3 Vital Barometers for Forex Trading Newbies: RSI, Moving Average & Stochastic

by John Arnold
(UK)

Forex trading analysis can be roughly broken down into 3 distinguishable varieties: Sentiment, Technical Analysis and Fundamental Analysis.

The usage of all 3 analysis varieties not only provides the optimal trading experience, but it also ensures that you get to enjoy the maximum amount of profit possible. While sentiment and fundamentals are easy to understand and implement, a sizeable number of traders make errors when it comes to technical analysis. Newbies end up using either an excess of barometers, or none at all.

If you are a new entrant to the world of Forex trading, this article will guide you through the three best barometers or indicators that you can use to improve your decision making process.

Stochastic

The Stochastic identifies the market conditions where too much buying or selling takes place and rates the situation on a scale of 0-100. A rating of 80 or more means overbought while 20 or less would mean oversold. It is a fine barometer which will help you anticipate where the price will be heading next.

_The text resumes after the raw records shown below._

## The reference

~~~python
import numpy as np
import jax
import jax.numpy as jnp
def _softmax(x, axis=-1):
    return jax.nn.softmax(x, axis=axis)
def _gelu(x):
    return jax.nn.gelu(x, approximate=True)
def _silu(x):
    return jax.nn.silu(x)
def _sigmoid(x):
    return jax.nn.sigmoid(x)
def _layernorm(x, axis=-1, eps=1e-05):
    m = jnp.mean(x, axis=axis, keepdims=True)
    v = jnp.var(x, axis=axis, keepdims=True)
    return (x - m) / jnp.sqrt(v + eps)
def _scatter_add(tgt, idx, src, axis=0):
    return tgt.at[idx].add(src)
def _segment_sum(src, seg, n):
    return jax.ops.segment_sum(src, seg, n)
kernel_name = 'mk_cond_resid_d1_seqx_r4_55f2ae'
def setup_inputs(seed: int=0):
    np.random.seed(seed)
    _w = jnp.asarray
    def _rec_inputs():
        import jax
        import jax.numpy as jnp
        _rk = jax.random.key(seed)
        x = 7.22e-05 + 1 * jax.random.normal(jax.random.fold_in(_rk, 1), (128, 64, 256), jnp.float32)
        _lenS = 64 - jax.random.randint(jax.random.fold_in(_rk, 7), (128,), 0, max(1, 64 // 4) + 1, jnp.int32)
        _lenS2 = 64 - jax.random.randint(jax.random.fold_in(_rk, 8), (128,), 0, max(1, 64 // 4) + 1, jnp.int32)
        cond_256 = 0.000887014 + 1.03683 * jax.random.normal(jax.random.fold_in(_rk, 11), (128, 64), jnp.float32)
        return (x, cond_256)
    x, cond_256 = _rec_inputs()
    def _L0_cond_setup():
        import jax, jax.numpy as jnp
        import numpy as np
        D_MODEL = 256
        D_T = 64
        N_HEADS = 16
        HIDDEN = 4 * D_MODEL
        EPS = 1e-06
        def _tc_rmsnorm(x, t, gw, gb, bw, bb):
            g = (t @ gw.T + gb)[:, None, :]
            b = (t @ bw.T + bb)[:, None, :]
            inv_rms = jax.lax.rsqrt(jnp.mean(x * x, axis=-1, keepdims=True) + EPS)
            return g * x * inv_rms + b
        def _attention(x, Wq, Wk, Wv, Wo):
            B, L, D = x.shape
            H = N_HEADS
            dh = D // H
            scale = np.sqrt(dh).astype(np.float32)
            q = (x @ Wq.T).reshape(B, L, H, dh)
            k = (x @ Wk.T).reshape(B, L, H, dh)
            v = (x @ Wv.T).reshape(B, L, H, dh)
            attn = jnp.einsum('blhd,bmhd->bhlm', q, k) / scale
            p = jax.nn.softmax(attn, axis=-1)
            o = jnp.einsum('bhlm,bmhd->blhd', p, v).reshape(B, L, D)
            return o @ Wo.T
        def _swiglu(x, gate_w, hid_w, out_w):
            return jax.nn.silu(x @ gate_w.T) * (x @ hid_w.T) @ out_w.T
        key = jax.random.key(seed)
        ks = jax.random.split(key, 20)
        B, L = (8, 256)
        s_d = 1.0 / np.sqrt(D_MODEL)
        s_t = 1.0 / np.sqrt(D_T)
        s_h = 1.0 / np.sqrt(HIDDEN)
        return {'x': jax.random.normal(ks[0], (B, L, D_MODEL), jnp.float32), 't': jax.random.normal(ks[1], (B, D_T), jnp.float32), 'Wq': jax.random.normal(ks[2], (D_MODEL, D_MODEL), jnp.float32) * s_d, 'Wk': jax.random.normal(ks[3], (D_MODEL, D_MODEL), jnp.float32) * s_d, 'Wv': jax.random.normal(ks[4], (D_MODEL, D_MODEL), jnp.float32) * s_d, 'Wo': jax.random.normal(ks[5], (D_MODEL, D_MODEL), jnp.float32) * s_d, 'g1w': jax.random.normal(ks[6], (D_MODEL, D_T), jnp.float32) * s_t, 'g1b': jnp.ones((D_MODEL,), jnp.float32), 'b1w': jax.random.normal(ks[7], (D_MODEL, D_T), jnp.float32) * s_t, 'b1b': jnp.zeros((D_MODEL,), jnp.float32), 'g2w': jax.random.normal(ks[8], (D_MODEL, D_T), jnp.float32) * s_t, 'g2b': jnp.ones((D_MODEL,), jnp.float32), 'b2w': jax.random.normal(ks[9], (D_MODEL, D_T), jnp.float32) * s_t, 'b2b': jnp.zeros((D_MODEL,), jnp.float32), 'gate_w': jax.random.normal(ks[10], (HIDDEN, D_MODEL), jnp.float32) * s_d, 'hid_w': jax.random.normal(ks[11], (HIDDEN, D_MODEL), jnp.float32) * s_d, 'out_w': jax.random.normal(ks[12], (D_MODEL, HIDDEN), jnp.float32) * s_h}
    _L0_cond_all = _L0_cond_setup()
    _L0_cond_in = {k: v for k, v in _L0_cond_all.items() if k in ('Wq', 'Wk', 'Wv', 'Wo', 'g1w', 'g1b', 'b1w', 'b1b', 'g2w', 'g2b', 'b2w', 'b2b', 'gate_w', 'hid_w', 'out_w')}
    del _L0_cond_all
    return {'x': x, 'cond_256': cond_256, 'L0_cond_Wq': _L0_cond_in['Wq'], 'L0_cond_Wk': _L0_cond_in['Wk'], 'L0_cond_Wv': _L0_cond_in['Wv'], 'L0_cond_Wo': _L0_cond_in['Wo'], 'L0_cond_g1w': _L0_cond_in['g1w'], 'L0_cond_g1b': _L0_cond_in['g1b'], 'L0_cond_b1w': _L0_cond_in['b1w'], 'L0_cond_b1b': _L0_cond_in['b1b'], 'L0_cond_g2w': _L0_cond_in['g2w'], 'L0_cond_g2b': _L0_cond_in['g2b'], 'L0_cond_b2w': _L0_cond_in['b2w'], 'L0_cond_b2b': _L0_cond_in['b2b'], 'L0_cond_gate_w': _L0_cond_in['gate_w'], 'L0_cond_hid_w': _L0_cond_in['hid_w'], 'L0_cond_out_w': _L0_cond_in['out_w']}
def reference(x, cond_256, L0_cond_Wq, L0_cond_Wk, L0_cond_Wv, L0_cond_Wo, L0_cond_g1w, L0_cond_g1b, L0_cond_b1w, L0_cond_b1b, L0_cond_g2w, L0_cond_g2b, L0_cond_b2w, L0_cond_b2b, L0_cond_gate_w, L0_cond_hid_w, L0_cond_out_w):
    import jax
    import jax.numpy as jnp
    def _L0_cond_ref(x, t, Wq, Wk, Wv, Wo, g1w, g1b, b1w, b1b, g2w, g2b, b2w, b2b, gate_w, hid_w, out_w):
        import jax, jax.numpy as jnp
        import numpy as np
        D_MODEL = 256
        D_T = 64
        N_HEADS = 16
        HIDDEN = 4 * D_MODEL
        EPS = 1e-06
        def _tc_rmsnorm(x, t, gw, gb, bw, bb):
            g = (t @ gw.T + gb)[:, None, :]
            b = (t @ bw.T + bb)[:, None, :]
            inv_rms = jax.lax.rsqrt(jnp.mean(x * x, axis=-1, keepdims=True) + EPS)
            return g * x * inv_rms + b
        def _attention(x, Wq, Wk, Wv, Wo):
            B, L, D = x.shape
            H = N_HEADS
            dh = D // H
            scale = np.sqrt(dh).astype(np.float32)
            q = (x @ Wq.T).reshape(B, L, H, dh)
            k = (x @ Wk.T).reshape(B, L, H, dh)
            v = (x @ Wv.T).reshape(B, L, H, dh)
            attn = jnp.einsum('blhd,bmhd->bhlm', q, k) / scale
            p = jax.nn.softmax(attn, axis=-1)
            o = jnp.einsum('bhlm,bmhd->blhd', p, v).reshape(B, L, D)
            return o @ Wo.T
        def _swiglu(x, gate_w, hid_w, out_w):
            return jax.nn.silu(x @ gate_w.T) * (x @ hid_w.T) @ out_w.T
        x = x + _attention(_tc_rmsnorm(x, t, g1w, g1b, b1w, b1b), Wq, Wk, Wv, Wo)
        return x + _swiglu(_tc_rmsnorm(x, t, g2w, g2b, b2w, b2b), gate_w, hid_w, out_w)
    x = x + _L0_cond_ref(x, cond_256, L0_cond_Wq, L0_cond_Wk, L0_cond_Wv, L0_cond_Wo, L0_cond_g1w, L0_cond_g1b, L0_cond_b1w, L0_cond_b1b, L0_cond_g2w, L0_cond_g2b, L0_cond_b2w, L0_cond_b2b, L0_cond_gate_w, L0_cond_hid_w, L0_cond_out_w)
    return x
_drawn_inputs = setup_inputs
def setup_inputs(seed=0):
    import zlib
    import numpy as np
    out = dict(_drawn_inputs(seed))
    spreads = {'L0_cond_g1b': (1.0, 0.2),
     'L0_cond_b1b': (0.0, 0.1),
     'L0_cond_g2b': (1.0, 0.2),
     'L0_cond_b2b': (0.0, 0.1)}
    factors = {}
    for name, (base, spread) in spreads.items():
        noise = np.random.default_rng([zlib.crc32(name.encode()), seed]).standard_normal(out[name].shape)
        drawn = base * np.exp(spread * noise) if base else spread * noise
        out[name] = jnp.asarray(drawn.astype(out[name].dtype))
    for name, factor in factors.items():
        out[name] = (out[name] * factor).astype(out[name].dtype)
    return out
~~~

If you are to make the most of this barometer, rehearse your actions for various readings. If the situation indicates overbought, then it is a sure way to know that you can go short as there is a high probability of the price going down.

RSI

The RSI, or Relative Strength Index, can be considered as being very similar to Stochastic. It is a scale which rates a currency pair when it is being overbought or oversold. The scale reads from 0-100 and 70 or more means the price is overbought while a rating of 30 or less would hint that the price is being sold too much.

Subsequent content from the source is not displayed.